En la actualidad, una serie de problemáticas estructurales son las que enmarcan la relación entre gobierno y medios, afectan gravemente a la tarea de los periodistas y por ende afectan a la calidad de la información que recibe la sociedad. No se puede sostener, como hacen algunos discursos extremistas, que en Argentina no existe la libertad de expresión. Sin embargo, la serie de problemas estructurales que se van a enumerar a continuación la dañan peligrosamente, afectando cada vez más a la información pública, y por ende a los ciudadanos.

SIN LEY. No existe una ley de acceso a la información a nivel nacional, en gran medida porque desde el oficialismo no se acompañaron las iniciativas legislativas en tal sentido. Paralelamente, el decreto firmado en 2003 por Néstor Kirchner dejó de tener el peso inicial y la política de información pública del estado se volvió cada vez más opaca, especialmente desde 2008. Hay infinidad de pedidos de información que no se responden, no se respetan los plazos legales marcados en el decreto vigente y el organismo público encargado de gestionar la información en dependencias del estado dejó de proveer las estadísticas anuales.

PUBLICIDAD PARA AMIGOS. A pesar de que hubo decenas de iniciativas para promover leyes que regulen la publicidad oficial, el kirchnerismo ha optado por mantener la discrecionalidad en el otorgamiento de los fondos asignados con ese fin. Fondos que por otra parte se han incrementado notoriamente desde que asumió Cristina Fernández en 2007. Según datos de fuentes privadas, el 80% de la torta de 1.900 millones de pesos anuales en 2012 fue a parar a unas pocas empresas periodísticas, en general ligadas directa o indirectamente al oficialismo, con una fuerte injerencia en sus líneas editoriales, y sin que se explique con claridad cuáles son los criterios racionales que se determinan para tal asignación.

BLOQUEOS A PUBLICAD PRIVADA. Paralelamente al otorgamiento discrecional de la pauta oficial, en los últimos meses y tras una orden no escrita de un funcionario de peso del gobierno, grandes anunciantes de los medios gráficos y televisivos retiraron sus pautas afectando a la economía de las empresas periodísticas, lo que está provocando recortes salariales y limitaciones para la cobertura de noticias.

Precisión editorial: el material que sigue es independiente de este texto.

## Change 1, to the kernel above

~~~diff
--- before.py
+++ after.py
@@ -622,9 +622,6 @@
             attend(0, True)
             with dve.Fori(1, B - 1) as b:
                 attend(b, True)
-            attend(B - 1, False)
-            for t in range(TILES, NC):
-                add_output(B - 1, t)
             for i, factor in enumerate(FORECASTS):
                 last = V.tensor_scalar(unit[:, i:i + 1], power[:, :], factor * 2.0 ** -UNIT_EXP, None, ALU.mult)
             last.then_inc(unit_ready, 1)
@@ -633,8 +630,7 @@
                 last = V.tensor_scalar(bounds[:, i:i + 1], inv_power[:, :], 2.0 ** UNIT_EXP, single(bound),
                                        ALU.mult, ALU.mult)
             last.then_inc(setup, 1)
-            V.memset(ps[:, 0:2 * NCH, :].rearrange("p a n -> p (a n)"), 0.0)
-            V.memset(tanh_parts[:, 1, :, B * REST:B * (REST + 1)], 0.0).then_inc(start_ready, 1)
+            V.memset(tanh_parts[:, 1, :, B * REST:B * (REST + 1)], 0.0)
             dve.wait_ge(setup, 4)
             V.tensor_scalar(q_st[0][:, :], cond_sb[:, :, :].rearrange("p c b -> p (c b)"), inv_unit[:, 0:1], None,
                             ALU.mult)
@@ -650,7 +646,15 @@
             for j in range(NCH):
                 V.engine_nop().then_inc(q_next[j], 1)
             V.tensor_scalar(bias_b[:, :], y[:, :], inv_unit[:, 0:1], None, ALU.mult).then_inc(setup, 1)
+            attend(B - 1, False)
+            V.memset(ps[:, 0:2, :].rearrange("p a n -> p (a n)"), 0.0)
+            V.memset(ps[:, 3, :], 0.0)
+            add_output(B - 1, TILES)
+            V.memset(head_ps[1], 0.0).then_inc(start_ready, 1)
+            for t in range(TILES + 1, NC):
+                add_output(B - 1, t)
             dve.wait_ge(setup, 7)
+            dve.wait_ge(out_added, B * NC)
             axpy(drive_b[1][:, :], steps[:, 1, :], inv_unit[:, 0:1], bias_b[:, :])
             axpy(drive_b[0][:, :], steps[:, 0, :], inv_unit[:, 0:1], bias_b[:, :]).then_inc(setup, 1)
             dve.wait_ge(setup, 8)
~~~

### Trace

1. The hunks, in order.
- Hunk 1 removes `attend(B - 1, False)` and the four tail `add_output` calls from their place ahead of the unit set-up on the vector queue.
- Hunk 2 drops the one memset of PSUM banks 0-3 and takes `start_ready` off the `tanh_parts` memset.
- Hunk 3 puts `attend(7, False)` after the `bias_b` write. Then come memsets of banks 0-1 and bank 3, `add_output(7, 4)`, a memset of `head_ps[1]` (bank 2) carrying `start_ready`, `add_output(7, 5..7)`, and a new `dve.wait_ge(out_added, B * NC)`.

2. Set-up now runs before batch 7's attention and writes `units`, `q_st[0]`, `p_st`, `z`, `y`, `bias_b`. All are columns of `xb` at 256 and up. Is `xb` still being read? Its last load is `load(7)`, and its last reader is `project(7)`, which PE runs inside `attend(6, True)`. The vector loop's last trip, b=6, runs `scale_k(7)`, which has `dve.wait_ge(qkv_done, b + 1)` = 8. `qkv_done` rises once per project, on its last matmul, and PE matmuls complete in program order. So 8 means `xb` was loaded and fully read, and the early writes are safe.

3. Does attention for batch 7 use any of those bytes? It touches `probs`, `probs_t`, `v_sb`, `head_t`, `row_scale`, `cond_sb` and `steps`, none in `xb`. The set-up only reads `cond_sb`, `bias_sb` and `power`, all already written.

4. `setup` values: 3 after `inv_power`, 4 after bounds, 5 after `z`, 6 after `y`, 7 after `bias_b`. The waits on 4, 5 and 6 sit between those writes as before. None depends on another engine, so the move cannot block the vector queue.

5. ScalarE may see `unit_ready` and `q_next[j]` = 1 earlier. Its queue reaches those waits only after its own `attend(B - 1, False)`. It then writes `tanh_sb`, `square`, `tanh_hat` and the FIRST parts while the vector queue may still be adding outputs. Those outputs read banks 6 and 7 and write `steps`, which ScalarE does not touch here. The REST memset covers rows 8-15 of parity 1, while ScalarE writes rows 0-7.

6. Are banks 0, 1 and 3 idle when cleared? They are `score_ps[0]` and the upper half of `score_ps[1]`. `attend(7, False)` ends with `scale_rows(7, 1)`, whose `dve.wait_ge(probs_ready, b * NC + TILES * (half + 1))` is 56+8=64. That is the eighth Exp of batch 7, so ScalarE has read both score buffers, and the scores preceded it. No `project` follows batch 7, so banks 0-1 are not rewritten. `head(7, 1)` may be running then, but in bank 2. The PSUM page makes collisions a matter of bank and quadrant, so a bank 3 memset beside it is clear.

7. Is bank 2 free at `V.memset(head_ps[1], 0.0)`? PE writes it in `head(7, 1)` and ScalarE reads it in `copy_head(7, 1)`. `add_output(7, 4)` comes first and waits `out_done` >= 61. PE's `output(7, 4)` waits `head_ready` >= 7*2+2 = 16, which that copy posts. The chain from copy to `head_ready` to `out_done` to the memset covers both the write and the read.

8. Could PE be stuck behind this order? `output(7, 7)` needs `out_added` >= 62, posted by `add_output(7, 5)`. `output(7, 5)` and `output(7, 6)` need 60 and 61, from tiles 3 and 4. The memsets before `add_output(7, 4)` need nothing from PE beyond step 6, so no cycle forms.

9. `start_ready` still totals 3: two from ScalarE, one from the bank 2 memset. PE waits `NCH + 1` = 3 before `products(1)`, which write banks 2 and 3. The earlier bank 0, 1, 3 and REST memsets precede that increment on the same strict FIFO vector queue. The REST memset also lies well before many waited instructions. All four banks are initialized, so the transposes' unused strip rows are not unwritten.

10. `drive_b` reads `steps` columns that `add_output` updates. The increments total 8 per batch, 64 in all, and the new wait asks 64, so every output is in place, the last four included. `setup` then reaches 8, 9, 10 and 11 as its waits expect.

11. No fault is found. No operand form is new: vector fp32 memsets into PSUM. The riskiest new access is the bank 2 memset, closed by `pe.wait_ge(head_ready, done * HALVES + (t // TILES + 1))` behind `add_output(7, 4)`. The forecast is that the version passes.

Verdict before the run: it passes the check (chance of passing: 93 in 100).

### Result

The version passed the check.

BLOQUEOS INFORMATIVOS. Ya desde los tiempos de Néstor Kirchner, pero mucho más en los mandatos de Fernández, periodistas y medios considerados «enemigos» por el gobierno, dejaron de recibir información de los organismos públicos, pasaron a no ser invitados o censurados en ruedas de Prensa, y hasta ninguneados por funcionarios o voceros del gobierno que dejaron de asistir a programas de radio y televisión. A esto se le suma el hostigamiento verbal y la estigmatización permanente de medios y periodistas considerados críticos u opositores.

SIN PREGUNTAS. Otro de los métodos para cuestionar (y complicar) el rol del periodismo, fueron las cada vez más cuestionadas conferencias de prensa sin la posibilidad de que haya preguntas, o repreguntas; o la generación de espacios donde los funcionarios se limitan a dar una declaración o leer una medida rodeados de militantes políticos que abuchean o agreden verbalmente a los periodistas que se animan a hacer una pregunta considerada molesta. Este método no es prioritario del gobierno nacional, ha sucedido en muchos distritos del país, con funcionarios de gobiernos de distinto signo político.

MEDIOS PÚBLICOS, PERO DEL GOBIERNO. A diferencia de lo que sucede en otros países (especialmente los europeos, pero también en varios países de América Latina), en la Argentina los medios públicos son manejados directamente por el gobierno de turno, lo cual genera una dependencia directa de las decisiones que emanan del presidente y su círculo más cercano. El efecto es una programación donde es muy difícil que aparezcan voces disidentes. Siempre decimos en Fopea que los medios estatales deberían ser públicos y no gubernamentales. En pos de este objetivo, sus autoridades deberían ser designadas por concurso y su gestión no debería recibir interferencias del poder político de turno.